Amid the incessant talk of Trump “inevitability," voters' verdicts seem to be telling a rather different story. For the week including "Super Tuesday" and "Super Saturday," Donald Trump won 300 delegates (40 percent of the 750 delegates allotted across those 15 states and Puerto Rico), while Ted Cruz won 283 delegates (38 percent). In other words, Cruz won 94 percent as many delegates during "Super Week" as Trump did.
Marco Rubio won 135 delegates during the week (18 percent of the week's total), and John Kasich won 29 delegates (4 percent). Ben Carson, now out of the race, won 3 delegates (0.4 percent).
On "Super Saturday" alone, Cruz won more delegates than Trump did—69 to 53 (with 5 delegates from Louisiana still to be allotted).
Trump's percentage of the vote for the week doesn't make him appear any more inevitable than his delegate tally does. For the week, Trump won 35 percent of the vote, Cruz 30 percent, Rubio 22 percent, and Kasich 7 percent. (Other candidates, mostly Carson, won the remainder.)
Granted, the week featured a primary in Cruz's home state of Texas, an obvious advantage for the Texas senator. But in addition to winning the Lone Star State by an impressive 17 points, Cruz—who got more votes than Rubio even outside of Texas—also won Oklahoma, Alaska, Kansas, and Maine. In addition, he beat Trump in Minnesota (which Rubio won) and finished within less than 5 percentage points of him in Arkansas, Kentucky, and Louisiana.
In the week's 15 states, Trump collected 9 gold medals (for first-place finishes) and 5 silvers (for second-place finishes), Cruz won 5 golds and 6 silvers, Rubio won 1 gold and 2 silvers (plus his win in a territory), and Kasich won 2 silvers.
All in all, through the first 19 states (leaving 31 to go, of course) and Puerto Rico, Trump won 34 percent of the vote to Cruz's 29 percent, Rubio's 21 percent, Kasich's 7 percent, and other candidates' 9 percent. Across those 19 states and one territory, Trump won 44 percent of the delegates to Cruz's 34 percent, Rubio's 17 percent, Kasich's 4 percent, and other candidates' 1 percent.
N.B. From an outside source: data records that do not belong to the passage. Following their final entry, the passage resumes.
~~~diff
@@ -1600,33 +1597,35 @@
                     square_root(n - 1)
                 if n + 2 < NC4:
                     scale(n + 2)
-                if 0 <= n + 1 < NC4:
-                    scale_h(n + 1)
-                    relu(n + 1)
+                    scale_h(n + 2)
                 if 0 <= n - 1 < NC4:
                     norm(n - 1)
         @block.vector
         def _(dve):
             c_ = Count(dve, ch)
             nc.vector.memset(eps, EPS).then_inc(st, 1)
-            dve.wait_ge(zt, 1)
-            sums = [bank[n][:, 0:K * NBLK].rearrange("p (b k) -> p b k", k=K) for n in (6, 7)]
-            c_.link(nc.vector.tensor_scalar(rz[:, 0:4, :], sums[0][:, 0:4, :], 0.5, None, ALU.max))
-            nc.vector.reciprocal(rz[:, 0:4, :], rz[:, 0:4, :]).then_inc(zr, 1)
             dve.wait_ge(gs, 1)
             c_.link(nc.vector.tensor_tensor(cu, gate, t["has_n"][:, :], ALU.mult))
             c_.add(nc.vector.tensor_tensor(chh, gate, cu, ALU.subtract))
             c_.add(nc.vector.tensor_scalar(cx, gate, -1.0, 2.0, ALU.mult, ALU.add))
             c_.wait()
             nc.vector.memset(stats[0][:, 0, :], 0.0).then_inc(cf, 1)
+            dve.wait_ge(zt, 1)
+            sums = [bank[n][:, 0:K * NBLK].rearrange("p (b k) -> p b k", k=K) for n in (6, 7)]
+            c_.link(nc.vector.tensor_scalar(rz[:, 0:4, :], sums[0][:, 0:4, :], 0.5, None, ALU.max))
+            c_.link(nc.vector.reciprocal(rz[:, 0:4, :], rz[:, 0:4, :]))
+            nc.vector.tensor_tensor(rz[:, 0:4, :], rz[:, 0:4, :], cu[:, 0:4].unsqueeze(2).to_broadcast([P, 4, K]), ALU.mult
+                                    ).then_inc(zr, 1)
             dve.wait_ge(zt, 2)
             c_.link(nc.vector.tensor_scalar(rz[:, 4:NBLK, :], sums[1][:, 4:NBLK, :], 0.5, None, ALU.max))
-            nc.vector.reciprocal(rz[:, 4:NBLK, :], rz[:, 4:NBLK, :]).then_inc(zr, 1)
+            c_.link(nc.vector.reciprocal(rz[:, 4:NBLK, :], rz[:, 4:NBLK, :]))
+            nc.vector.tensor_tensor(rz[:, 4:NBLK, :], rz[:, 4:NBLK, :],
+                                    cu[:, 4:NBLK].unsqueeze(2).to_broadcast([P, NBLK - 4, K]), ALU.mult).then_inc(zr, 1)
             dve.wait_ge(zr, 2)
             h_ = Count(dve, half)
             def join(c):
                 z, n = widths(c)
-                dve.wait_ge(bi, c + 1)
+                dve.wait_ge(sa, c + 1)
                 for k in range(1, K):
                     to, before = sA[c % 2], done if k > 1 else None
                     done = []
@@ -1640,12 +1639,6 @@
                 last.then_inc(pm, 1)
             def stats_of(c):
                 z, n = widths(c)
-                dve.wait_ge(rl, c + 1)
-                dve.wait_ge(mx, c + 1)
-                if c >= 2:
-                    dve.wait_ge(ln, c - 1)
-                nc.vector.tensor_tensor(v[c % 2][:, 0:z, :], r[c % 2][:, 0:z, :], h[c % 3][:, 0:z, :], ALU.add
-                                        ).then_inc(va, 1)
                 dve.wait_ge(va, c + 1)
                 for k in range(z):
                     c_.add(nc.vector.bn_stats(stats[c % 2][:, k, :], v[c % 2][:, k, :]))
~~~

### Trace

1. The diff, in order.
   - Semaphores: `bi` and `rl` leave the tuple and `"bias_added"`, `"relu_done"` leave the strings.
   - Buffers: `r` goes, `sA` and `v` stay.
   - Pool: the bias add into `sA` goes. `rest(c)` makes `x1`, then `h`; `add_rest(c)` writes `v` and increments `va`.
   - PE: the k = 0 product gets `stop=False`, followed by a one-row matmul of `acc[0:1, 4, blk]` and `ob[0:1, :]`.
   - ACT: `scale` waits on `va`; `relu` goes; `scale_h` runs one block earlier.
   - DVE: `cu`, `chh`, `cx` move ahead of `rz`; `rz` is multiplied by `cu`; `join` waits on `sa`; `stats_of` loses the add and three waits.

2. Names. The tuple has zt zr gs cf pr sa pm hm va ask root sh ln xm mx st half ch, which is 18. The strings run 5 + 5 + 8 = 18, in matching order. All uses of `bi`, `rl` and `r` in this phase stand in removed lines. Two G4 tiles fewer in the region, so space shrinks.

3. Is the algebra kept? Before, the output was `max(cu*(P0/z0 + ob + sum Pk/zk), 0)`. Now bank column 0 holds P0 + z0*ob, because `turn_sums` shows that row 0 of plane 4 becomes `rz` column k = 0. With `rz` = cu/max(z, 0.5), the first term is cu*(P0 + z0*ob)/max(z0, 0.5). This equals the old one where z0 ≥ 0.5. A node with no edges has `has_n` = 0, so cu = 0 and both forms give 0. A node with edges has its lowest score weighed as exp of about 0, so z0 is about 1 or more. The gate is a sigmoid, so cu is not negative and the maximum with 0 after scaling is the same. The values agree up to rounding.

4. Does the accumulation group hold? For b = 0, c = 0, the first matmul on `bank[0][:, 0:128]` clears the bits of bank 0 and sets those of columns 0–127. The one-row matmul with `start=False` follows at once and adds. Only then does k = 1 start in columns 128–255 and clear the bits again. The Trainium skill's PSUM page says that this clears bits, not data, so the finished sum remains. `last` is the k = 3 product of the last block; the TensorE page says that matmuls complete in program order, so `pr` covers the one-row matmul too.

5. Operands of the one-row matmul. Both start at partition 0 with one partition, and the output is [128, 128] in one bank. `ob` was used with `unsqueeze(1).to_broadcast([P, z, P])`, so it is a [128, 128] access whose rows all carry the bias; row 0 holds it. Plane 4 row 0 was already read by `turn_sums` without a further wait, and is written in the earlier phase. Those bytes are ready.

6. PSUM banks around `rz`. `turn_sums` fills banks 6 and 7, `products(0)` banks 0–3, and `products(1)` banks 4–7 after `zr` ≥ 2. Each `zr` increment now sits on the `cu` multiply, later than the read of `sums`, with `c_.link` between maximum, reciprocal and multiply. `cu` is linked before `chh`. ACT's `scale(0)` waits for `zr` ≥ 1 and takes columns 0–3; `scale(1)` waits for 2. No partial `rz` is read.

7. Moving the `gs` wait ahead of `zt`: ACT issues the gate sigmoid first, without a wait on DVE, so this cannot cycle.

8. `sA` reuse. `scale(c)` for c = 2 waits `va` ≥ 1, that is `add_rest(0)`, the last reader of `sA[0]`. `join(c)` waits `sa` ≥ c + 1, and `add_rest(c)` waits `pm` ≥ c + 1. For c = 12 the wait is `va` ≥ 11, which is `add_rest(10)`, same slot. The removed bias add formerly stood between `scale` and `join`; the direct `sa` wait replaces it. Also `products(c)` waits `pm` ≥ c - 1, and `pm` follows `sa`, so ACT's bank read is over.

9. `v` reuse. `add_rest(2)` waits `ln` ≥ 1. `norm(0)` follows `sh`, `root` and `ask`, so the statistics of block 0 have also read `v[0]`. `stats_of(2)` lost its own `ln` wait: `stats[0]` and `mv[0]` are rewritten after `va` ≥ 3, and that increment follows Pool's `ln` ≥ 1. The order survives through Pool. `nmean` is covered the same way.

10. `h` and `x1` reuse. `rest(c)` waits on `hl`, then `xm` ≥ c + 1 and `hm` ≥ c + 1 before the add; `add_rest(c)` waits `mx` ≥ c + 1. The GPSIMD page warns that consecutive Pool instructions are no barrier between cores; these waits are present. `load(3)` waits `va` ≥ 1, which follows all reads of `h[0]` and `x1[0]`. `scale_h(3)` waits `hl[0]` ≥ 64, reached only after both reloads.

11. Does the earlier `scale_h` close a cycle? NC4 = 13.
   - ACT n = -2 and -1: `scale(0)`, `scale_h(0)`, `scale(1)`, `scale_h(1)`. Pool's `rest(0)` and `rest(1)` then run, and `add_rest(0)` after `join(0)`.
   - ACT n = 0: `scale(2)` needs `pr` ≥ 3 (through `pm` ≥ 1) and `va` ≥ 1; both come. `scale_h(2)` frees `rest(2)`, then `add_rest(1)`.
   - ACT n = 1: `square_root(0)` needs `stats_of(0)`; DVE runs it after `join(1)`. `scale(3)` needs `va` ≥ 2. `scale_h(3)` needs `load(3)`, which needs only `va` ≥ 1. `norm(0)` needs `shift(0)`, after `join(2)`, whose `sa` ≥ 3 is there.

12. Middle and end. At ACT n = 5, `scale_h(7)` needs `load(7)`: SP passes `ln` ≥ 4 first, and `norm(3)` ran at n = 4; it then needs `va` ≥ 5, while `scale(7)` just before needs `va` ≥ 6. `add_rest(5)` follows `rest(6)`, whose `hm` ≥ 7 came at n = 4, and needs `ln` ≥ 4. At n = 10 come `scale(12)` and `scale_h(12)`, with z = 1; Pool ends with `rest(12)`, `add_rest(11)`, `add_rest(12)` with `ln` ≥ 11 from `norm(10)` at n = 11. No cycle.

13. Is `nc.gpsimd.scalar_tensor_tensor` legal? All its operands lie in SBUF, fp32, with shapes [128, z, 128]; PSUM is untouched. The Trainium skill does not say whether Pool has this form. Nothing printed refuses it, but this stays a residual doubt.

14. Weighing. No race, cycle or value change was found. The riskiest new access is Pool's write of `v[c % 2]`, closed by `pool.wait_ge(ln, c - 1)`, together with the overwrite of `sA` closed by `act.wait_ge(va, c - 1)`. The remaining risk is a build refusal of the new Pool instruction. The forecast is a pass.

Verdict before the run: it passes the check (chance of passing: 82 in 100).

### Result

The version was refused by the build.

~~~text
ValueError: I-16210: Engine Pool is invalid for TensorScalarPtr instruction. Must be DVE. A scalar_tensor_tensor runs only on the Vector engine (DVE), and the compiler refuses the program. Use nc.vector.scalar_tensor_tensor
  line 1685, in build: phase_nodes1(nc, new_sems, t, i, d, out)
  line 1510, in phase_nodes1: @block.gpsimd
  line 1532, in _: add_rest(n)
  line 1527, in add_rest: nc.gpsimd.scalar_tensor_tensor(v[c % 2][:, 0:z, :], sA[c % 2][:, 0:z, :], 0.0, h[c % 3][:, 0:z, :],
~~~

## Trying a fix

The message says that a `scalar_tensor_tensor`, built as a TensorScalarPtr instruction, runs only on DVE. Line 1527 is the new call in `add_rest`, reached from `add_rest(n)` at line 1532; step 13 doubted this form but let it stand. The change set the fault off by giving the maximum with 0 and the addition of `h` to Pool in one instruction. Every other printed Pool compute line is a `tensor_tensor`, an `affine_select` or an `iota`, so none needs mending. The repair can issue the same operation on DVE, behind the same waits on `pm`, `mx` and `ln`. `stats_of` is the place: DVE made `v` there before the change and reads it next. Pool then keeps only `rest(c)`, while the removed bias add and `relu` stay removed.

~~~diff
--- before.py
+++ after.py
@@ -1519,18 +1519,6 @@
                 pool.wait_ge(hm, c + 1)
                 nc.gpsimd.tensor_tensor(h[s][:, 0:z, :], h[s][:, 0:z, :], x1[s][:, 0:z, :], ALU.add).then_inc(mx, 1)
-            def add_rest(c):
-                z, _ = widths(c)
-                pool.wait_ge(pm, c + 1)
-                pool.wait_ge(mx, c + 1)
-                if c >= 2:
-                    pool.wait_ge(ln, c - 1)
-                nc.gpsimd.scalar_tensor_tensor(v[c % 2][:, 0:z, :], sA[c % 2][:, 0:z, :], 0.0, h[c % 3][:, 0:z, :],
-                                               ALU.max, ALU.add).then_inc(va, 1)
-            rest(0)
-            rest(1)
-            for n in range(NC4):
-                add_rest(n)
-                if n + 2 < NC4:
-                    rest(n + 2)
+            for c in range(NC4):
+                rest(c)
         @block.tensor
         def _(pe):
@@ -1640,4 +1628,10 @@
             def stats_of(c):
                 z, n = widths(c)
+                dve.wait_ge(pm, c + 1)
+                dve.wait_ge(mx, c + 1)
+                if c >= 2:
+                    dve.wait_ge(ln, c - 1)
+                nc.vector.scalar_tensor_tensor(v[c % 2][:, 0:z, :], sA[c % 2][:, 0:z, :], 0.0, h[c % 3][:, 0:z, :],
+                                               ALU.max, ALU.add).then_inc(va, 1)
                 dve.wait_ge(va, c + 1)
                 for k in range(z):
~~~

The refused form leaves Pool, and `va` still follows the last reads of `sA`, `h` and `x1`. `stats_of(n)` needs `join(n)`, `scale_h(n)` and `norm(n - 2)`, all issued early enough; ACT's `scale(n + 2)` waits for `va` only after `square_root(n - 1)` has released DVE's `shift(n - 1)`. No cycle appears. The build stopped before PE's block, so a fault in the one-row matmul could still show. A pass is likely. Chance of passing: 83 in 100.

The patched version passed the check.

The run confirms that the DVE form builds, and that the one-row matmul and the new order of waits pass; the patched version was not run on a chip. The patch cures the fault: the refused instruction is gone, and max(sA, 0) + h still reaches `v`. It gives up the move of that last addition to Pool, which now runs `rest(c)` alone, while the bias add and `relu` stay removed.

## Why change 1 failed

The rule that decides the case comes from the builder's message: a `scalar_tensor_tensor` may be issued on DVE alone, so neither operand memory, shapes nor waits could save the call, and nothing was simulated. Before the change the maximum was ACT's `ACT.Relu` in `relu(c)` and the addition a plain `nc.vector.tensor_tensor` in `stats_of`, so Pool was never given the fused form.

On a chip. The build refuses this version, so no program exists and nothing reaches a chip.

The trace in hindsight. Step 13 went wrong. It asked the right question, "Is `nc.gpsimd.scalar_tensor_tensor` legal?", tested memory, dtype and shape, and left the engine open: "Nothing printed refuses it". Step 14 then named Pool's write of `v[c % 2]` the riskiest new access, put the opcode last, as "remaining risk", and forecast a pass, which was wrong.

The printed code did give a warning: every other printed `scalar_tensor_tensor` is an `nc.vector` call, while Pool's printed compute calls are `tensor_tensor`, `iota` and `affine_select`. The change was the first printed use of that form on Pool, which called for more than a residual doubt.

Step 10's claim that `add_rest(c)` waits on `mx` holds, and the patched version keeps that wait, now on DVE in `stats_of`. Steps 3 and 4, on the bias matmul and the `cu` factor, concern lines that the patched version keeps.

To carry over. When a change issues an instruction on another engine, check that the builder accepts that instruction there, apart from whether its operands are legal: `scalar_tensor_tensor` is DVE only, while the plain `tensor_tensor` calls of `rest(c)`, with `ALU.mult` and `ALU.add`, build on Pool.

There has been a lot of talk that if Trump wins both Florida and Ohio (both winner-take-all states) a little over a week from now, he'll then be "unstoppable." But if one were to add in all of Florida's and Ohio's delegates to Trump's tally now, giving him 14 wins in the first 21 states, he would still have won only 53 percent of the delegates to date—meaning he'd still have to win about 48 percent of the delegates across the remaining 29 states.
Why would anyone think it's inevitable that Trump would be able to do so? Especially since the same people who make this claim have generally been saying that the best way to stop Trump is to get the race down to two candidates. Across most of those 29 states (22 of them, to be exact), a two-candidate race is presumably what they'd have.